* **Requirement**
Among the lines below, restate word for word only those from the line with "- logits(2,1): exp_done 10, max_done 13." through the line with "Each wait names", with both end lines kept.

Recorded data:
********

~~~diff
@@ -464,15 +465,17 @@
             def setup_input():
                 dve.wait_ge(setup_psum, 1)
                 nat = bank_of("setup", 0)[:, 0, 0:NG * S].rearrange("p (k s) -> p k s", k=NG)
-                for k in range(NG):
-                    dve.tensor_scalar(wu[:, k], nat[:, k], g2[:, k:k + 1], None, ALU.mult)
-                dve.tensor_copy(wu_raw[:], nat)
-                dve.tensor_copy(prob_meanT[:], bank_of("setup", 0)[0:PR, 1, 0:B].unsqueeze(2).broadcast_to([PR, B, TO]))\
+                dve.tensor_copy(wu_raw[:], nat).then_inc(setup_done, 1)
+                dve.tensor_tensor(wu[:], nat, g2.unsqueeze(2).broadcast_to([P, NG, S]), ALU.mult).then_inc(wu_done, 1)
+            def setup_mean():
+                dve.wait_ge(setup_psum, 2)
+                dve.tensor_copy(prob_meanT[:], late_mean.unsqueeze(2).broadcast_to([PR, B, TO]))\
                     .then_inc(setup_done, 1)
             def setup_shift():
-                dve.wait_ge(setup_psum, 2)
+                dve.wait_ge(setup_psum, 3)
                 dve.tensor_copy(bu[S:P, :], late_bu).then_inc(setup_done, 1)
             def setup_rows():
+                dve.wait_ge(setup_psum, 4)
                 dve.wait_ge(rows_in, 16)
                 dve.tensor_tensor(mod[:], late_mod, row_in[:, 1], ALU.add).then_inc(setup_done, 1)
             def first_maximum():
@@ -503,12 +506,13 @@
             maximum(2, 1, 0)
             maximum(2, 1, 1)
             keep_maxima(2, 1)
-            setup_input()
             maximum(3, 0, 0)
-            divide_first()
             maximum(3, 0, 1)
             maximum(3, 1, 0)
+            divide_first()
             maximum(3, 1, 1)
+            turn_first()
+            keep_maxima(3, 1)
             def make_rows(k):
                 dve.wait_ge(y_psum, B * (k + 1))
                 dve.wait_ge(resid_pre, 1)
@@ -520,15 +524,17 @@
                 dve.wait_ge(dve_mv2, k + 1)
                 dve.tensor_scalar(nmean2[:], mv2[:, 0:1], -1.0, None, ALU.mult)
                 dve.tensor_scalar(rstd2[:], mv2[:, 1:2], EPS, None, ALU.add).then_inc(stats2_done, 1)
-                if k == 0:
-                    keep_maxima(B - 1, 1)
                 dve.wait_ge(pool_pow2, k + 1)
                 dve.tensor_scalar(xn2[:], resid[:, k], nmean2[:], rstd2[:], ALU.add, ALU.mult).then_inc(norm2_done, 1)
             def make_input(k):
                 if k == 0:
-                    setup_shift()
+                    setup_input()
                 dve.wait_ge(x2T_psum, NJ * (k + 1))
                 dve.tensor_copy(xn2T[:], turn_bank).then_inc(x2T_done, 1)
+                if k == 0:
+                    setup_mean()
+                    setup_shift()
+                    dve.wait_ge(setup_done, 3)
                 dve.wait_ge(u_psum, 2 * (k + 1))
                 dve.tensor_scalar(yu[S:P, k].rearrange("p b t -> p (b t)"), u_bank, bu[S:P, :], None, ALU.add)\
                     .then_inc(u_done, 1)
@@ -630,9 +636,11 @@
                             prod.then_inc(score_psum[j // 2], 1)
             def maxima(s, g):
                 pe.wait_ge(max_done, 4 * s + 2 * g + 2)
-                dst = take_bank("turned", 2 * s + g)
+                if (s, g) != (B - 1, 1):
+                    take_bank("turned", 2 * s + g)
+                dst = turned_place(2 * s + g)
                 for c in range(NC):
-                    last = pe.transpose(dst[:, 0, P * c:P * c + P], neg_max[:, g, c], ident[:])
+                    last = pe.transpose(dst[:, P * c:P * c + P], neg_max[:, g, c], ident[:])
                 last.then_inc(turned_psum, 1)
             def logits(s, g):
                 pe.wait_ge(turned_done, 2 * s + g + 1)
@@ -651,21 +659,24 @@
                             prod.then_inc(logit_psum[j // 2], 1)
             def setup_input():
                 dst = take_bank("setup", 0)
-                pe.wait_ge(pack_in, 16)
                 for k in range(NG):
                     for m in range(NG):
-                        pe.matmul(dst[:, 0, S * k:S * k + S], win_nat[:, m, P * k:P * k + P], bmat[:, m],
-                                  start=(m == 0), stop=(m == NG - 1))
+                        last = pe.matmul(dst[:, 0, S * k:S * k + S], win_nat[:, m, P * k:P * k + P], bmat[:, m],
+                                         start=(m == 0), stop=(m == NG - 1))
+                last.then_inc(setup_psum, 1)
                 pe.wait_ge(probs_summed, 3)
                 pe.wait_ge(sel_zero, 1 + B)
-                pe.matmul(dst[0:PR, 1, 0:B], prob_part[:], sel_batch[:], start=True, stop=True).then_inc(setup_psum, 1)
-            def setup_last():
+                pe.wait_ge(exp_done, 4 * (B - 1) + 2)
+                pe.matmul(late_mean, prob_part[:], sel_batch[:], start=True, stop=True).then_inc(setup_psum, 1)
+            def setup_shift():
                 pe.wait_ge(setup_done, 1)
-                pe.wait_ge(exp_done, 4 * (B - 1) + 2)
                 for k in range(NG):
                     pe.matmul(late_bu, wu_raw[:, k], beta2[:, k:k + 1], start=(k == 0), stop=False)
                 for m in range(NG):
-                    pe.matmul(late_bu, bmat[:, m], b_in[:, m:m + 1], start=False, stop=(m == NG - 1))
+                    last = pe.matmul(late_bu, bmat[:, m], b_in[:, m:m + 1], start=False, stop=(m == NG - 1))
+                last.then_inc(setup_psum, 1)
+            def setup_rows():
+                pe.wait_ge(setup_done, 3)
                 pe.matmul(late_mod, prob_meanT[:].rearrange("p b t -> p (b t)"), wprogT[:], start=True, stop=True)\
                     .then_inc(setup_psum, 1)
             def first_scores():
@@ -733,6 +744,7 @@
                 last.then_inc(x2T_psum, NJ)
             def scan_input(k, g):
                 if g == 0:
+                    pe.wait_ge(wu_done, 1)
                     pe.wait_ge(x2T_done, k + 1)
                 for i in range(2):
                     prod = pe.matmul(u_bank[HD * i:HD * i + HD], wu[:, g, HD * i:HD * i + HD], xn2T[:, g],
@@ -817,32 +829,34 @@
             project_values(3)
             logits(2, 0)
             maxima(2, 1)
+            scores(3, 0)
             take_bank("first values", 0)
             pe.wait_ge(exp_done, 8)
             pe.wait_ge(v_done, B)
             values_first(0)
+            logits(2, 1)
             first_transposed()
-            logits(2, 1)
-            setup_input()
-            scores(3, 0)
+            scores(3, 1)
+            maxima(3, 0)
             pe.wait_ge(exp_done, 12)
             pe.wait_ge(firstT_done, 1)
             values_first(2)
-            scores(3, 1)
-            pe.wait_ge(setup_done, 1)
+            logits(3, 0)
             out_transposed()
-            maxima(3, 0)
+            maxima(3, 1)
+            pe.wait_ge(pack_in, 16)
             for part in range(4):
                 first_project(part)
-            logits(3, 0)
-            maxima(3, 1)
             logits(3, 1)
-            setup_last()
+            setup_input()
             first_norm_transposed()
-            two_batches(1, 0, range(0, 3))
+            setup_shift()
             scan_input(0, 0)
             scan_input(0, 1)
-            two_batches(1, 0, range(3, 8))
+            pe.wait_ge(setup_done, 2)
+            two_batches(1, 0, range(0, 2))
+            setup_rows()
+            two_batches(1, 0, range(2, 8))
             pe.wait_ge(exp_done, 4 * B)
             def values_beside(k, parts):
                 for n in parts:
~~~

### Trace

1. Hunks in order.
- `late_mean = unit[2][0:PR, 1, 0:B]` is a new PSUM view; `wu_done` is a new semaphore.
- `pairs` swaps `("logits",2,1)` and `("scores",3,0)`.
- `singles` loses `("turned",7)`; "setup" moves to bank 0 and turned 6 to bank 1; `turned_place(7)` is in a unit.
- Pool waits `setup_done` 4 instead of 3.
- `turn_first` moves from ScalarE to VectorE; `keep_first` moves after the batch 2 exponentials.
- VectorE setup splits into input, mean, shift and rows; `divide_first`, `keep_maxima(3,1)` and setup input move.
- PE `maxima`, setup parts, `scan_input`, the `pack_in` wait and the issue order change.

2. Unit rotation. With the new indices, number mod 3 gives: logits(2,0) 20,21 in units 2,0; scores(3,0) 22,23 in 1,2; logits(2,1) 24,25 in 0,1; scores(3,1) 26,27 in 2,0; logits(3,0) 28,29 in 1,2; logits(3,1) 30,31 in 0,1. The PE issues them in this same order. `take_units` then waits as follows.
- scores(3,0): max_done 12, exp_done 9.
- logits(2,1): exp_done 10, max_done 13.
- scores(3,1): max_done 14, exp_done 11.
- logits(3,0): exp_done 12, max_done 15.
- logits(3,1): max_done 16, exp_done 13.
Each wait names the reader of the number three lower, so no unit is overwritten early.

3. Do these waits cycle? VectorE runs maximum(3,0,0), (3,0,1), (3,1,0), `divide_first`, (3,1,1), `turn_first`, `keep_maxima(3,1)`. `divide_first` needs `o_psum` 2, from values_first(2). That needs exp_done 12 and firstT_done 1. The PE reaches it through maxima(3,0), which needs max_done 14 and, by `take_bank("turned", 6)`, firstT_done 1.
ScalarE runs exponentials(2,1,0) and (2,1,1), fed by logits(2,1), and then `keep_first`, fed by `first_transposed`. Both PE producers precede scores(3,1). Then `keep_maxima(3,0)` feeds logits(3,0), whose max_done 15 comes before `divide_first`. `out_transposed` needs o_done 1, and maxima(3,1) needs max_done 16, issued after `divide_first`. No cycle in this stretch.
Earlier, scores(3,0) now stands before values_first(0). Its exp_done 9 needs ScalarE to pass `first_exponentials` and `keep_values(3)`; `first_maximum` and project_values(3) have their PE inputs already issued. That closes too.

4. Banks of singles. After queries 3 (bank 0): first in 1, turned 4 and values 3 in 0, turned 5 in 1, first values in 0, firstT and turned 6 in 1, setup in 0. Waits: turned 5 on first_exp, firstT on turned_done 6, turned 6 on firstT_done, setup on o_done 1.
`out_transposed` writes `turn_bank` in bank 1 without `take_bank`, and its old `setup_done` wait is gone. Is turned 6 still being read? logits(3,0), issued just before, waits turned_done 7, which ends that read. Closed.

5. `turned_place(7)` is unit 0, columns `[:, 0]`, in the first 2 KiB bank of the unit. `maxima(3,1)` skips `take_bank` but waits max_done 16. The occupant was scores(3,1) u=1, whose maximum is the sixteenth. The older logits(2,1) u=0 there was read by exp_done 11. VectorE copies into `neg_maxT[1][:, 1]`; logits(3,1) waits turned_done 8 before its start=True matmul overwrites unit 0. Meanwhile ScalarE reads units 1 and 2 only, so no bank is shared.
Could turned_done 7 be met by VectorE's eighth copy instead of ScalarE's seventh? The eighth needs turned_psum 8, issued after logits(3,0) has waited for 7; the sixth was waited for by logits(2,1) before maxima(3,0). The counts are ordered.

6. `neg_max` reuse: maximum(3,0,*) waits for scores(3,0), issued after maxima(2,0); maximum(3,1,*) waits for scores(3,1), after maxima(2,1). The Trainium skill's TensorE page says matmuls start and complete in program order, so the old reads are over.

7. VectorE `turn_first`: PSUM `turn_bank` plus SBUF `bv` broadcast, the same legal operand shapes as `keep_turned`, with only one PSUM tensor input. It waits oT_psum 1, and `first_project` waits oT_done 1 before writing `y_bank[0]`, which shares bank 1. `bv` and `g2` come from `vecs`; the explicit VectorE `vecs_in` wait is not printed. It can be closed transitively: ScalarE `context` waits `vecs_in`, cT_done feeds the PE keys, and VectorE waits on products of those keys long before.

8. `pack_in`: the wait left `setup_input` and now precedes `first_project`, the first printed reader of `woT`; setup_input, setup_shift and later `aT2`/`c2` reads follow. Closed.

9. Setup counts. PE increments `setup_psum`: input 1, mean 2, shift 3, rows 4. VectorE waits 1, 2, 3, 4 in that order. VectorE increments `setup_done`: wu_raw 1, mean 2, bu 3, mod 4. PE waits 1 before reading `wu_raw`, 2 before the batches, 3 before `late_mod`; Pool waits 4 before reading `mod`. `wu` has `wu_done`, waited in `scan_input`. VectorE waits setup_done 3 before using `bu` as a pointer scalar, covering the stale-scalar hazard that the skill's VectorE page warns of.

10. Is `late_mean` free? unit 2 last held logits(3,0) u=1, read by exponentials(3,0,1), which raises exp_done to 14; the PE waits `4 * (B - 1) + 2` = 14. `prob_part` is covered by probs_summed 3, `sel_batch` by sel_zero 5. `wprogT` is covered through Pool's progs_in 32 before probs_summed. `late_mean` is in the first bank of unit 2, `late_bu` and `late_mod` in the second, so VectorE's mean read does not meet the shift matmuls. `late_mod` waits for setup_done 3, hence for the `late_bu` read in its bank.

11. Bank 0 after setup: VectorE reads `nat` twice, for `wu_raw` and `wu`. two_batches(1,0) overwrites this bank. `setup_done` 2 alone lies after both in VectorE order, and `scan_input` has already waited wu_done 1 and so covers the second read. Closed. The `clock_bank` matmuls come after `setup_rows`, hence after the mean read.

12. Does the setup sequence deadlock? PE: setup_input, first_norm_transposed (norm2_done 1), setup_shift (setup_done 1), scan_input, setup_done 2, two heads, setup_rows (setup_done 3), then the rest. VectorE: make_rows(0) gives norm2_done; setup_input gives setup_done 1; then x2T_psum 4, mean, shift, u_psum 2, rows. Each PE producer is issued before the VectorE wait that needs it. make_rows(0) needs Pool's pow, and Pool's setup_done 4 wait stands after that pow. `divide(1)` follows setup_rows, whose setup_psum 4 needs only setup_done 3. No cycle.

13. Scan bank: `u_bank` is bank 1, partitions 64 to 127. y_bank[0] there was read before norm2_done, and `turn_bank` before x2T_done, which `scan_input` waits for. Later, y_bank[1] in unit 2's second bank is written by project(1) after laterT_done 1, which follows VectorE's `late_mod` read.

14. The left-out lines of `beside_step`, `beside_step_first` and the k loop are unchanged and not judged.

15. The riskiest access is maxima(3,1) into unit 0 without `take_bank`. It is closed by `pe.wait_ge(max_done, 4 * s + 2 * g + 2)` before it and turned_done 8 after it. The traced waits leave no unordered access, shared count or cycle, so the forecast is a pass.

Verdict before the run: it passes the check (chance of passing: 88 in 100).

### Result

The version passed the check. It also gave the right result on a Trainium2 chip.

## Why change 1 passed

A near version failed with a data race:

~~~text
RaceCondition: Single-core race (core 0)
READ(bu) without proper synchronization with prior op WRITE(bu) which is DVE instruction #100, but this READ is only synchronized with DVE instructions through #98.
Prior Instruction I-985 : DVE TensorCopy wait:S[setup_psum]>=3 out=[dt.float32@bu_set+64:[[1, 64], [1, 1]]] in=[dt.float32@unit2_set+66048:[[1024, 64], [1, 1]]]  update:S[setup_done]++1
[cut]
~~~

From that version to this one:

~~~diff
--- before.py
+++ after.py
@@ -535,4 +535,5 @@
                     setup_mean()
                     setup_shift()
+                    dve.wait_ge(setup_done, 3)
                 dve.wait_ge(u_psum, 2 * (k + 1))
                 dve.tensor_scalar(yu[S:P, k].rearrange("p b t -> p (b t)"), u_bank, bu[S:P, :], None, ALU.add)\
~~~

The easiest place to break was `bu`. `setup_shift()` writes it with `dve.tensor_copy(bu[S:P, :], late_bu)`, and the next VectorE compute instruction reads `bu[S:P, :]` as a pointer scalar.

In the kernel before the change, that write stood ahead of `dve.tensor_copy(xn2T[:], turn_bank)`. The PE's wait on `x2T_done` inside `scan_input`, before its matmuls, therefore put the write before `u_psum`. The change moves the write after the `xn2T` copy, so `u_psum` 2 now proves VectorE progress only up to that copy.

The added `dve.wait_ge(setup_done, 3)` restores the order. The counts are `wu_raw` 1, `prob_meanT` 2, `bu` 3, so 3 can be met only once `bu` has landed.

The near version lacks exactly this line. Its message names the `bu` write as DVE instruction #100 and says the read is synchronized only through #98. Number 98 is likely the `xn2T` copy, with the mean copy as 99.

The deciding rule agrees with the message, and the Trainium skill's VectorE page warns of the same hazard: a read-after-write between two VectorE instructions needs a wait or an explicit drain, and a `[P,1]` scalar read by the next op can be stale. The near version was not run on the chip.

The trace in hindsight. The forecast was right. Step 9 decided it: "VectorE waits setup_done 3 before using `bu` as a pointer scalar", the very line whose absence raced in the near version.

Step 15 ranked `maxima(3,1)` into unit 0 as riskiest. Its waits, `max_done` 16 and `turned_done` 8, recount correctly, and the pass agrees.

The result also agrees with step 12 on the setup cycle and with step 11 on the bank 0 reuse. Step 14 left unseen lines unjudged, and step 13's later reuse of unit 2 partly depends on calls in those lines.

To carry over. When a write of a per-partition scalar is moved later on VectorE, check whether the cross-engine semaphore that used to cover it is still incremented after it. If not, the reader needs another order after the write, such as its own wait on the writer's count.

********

* **Exercise answer**
- logits(2,1): exp_done 10, max_done 13.
- scores(3,1): max_done 14, exp_done 11.
- logits(3,0): exp_done 12, max_done 15.
- logits(3,1): max_done 16, exp_done 13.
Each wait names the reader of the number three lower, so no unit is overwritten early.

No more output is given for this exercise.